● **TASK BRIEF**
For the entries that follow, count the lines containing the string "page" and write only the number.

● **DATA FOR REVIEW**
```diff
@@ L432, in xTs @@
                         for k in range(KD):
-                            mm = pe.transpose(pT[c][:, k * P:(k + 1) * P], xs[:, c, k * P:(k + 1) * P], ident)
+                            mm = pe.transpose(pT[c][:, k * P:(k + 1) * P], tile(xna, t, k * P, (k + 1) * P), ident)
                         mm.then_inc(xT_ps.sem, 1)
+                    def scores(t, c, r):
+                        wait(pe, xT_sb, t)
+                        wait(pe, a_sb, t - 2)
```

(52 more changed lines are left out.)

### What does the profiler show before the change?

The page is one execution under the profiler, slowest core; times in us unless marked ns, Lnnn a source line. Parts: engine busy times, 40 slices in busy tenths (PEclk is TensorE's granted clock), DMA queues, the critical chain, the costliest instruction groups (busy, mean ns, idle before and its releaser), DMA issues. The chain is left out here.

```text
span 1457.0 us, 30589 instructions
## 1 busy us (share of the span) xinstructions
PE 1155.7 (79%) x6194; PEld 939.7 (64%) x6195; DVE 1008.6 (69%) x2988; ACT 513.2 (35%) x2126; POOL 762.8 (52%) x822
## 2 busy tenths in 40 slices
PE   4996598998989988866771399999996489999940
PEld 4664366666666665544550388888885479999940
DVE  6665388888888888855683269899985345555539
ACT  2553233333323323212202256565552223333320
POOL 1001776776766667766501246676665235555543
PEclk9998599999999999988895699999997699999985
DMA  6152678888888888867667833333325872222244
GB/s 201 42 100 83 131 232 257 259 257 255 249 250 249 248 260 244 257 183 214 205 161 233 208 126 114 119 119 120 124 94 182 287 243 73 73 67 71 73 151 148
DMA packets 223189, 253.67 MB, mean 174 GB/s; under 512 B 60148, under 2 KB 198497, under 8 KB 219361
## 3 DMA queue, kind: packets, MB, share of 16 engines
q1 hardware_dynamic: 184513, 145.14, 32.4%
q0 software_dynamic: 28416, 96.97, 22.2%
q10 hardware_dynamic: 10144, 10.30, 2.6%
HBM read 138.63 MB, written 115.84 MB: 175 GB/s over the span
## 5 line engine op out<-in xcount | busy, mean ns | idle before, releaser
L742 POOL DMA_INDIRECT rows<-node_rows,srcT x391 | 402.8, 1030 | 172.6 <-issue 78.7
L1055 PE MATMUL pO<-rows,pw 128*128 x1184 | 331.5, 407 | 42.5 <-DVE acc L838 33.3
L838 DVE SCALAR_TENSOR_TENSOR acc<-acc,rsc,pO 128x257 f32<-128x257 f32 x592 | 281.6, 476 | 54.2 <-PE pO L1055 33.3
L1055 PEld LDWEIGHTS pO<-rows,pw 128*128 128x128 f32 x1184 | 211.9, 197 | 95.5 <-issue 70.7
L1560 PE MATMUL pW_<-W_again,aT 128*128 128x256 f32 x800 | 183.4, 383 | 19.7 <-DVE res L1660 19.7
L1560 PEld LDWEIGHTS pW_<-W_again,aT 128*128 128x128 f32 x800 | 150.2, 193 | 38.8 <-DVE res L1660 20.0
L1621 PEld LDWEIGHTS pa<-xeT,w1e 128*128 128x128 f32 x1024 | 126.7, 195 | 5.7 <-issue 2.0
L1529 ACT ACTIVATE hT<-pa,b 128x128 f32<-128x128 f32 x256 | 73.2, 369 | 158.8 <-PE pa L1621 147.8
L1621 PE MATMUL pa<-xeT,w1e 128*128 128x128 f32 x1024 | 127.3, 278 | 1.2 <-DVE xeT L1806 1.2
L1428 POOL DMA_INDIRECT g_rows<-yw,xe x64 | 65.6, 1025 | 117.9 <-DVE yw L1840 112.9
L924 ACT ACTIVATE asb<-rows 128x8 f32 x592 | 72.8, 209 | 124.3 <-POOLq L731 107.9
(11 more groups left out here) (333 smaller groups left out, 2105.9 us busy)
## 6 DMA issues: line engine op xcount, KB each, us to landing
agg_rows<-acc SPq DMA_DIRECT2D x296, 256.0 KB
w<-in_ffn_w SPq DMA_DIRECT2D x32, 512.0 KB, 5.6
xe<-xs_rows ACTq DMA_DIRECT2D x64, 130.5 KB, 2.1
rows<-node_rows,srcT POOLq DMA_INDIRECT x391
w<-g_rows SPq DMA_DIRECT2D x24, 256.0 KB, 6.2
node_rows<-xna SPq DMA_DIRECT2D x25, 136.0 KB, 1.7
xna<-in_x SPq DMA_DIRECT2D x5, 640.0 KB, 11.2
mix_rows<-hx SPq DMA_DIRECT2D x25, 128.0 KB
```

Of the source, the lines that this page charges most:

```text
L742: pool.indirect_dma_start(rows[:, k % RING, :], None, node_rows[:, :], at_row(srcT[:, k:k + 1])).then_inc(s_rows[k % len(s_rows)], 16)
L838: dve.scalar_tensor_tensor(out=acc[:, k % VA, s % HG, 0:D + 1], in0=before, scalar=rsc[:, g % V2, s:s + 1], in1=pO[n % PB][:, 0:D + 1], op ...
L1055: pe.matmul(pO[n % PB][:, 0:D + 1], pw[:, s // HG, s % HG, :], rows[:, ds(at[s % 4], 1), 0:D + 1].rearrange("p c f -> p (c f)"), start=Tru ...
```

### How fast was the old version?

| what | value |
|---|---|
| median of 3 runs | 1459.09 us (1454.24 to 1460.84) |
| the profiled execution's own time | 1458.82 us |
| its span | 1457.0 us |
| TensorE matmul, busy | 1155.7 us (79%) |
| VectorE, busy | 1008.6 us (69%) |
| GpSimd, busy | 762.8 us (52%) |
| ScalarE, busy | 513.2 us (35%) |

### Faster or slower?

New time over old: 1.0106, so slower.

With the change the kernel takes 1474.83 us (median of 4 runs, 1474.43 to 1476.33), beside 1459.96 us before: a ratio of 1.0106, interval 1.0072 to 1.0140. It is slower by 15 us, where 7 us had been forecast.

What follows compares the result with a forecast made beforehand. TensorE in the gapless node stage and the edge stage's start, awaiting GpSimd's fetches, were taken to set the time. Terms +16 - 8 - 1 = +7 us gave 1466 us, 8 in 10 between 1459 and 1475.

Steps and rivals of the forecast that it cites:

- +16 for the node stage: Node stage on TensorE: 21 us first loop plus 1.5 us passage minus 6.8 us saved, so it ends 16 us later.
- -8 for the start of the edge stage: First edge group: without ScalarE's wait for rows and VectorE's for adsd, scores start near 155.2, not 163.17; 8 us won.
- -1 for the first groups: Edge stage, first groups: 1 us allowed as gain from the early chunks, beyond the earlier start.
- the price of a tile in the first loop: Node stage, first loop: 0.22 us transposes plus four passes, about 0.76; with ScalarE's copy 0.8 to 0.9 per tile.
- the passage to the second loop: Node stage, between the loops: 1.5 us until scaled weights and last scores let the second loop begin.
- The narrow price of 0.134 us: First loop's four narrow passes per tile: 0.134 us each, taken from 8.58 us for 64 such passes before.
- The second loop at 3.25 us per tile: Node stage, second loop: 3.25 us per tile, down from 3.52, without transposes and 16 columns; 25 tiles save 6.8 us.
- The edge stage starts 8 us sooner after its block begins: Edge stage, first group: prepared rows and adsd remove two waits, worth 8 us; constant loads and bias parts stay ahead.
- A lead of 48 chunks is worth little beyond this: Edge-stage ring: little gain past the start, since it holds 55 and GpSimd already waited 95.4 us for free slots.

...

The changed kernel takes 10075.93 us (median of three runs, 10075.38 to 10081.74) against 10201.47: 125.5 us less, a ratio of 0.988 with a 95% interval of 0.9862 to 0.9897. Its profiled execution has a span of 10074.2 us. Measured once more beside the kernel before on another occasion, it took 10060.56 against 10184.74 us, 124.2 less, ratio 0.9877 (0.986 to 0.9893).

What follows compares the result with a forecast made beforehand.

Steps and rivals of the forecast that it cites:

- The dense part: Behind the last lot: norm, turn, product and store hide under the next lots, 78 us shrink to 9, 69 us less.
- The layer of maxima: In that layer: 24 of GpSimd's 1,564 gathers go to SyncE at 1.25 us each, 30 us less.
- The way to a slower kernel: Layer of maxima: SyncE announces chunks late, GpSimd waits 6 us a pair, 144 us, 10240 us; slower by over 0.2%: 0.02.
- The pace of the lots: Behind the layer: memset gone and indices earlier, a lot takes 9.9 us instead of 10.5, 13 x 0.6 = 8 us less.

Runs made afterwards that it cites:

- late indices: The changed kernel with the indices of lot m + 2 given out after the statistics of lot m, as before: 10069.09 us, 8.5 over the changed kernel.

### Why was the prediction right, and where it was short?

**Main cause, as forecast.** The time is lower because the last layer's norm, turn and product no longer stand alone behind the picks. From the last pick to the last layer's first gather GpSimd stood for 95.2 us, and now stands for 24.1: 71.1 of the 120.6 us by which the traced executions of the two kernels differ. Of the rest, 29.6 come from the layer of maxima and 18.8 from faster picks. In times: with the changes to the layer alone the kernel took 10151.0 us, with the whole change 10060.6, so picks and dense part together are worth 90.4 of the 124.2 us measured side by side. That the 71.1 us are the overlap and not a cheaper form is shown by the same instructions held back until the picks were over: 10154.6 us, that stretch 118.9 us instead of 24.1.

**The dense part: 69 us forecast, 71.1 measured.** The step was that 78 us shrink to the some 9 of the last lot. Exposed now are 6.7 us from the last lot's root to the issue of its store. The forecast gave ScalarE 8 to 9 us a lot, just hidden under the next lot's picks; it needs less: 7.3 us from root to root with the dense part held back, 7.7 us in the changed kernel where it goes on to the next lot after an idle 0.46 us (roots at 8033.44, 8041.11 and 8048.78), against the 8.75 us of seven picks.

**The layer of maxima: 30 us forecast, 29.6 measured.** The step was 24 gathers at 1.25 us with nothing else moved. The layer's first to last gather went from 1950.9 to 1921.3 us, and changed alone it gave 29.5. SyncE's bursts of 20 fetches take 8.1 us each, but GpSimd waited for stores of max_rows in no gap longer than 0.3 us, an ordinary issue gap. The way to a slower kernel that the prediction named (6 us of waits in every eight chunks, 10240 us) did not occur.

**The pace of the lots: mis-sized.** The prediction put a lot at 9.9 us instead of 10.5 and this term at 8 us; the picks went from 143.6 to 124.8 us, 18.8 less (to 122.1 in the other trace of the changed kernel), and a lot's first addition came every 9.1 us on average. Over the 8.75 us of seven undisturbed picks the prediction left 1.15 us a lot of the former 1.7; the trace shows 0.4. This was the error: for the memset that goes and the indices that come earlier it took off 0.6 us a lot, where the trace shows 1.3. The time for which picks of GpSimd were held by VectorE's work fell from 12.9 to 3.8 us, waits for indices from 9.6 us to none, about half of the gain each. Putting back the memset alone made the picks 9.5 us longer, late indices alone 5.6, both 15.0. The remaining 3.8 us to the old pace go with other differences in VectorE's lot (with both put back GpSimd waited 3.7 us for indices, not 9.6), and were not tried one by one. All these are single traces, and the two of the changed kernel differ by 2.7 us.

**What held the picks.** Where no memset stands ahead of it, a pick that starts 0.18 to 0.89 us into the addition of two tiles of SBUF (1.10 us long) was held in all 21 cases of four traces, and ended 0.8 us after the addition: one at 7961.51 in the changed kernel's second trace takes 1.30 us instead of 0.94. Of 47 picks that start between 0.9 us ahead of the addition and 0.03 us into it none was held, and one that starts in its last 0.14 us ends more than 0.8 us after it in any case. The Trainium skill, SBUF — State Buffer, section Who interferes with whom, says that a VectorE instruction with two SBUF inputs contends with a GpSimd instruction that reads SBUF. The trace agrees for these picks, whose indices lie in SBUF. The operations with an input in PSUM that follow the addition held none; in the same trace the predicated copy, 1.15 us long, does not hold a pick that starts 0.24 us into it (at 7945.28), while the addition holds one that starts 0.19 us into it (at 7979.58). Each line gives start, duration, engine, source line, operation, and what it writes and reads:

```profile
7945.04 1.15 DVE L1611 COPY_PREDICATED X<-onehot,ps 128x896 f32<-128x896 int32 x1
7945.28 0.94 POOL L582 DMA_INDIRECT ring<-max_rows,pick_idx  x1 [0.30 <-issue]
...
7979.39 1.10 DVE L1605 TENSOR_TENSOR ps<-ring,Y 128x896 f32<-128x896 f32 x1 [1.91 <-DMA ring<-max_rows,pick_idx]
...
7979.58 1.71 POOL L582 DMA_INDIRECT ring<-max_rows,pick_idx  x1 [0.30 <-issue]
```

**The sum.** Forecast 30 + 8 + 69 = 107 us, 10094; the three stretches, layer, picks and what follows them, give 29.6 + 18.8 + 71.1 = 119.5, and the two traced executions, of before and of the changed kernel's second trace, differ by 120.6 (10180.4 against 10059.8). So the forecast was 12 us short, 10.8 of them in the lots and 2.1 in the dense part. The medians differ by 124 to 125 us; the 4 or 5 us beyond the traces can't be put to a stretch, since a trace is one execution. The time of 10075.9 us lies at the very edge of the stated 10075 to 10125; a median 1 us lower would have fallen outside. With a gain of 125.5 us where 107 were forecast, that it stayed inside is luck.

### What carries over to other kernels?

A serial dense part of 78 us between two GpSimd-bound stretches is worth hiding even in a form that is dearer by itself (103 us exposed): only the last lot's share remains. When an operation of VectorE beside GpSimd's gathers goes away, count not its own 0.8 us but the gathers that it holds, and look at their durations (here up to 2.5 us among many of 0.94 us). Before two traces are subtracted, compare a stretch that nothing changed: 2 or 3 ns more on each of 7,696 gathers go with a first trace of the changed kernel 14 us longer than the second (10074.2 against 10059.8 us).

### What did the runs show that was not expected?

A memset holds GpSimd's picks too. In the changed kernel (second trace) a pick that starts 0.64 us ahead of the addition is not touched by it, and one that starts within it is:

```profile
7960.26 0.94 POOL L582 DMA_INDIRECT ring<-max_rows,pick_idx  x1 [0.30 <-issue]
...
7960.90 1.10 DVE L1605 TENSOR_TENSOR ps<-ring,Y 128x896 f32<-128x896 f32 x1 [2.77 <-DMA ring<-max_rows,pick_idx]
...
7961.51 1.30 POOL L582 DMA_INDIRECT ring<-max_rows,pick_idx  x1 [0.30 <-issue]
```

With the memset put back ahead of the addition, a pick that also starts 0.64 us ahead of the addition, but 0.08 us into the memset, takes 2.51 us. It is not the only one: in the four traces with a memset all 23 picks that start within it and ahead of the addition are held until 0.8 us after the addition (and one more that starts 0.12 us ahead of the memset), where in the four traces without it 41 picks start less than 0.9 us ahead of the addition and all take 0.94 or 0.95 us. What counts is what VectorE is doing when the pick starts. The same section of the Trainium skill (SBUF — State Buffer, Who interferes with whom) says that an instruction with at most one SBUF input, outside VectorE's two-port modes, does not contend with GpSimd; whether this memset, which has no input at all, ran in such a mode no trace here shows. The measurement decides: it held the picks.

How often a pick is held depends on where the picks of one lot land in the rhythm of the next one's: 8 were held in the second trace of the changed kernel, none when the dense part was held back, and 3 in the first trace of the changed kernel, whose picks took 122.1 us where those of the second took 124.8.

● **WRITTEN RESPONSE**
2